Your instructions: Count the lines in the records below that contain the word "rearrange", and give only that number.

Material for this task:
——————————
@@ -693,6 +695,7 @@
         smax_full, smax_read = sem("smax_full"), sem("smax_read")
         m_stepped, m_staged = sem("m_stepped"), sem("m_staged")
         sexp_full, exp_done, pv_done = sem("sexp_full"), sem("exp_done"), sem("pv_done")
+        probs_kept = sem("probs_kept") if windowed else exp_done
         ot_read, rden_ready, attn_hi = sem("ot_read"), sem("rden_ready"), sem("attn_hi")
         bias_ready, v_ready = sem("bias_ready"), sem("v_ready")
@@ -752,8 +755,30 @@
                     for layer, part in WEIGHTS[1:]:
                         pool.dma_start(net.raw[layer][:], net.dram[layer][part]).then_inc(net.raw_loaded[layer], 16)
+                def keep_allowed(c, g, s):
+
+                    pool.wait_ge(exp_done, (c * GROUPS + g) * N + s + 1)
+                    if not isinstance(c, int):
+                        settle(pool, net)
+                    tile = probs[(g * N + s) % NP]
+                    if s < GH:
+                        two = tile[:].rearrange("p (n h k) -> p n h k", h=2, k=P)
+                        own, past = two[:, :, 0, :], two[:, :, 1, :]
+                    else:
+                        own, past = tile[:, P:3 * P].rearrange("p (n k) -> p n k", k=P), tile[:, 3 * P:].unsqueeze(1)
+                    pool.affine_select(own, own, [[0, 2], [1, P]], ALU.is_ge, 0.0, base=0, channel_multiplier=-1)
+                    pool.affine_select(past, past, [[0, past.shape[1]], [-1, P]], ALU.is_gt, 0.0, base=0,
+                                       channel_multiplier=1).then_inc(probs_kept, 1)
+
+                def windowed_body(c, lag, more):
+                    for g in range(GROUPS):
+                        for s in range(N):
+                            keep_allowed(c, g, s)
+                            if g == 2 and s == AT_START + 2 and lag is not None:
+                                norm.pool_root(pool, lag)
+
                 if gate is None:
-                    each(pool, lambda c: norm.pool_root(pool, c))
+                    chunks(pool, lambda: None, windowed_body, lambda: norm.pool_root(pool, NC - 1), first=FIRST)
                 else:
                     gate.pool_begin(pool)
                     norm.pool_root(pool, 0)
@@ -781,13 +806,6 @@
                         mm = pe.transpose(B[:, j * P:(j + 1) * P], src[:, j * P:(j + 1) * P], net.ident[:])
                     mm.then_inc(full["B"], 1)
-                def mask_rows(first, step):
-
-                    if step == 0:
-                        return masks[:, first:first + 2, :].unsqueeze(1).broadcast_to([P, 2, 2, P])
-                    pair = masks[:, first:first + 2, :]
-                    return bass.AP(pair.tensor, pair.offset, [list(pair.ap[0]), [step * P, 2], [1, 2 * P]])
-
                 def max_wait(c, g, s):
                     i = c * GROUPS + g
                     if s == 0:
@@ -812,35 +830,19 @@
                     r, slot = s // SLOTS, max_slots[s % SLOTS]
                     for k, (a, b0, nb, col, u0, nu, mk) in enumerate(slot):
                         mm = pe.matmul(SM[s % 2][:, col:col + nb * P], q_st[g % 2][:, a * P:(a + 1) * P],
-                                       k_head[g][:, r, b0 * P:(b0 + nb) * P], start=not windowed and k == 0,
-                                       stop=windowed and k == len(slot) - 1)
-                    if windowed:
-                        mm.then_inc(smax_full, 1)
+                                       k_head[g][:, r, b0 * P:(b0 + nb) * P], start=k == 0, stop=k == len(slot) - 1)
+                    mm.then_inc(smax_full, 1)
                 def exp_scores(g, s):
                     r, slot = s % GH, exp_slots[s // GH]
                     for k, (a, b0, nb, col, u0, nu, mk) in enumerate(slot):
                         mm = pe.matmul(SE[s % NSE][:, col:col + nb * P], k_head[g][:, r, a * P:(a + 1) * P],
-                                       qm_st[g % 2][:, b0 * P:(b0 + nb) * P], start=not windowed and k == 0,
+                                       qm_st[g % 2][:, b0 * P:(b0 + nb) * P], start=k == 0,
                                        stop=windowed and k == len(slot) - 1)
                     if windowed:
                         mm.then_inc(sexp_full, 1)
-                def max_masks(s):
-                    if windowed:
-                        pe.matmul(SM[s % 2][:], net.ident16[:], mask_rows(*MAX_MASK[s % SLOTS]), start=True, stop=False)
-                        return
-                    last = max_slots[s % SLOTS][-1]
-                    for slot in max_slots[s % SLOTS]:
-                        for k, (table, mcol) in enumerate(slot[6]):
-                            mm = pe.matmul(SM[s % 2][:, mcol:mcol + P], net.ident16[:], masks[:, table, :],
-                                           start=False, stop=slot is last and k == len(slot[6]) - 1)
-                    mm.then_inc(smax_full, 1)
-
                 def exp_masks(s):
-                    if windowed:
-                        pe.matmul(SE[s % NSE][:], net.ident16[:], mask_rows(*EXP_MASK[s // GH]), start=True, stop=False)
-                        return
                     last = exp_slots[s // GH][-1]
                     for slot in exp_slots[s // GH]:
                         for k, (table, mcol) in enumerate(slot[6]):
——————————
Completed exercise: 2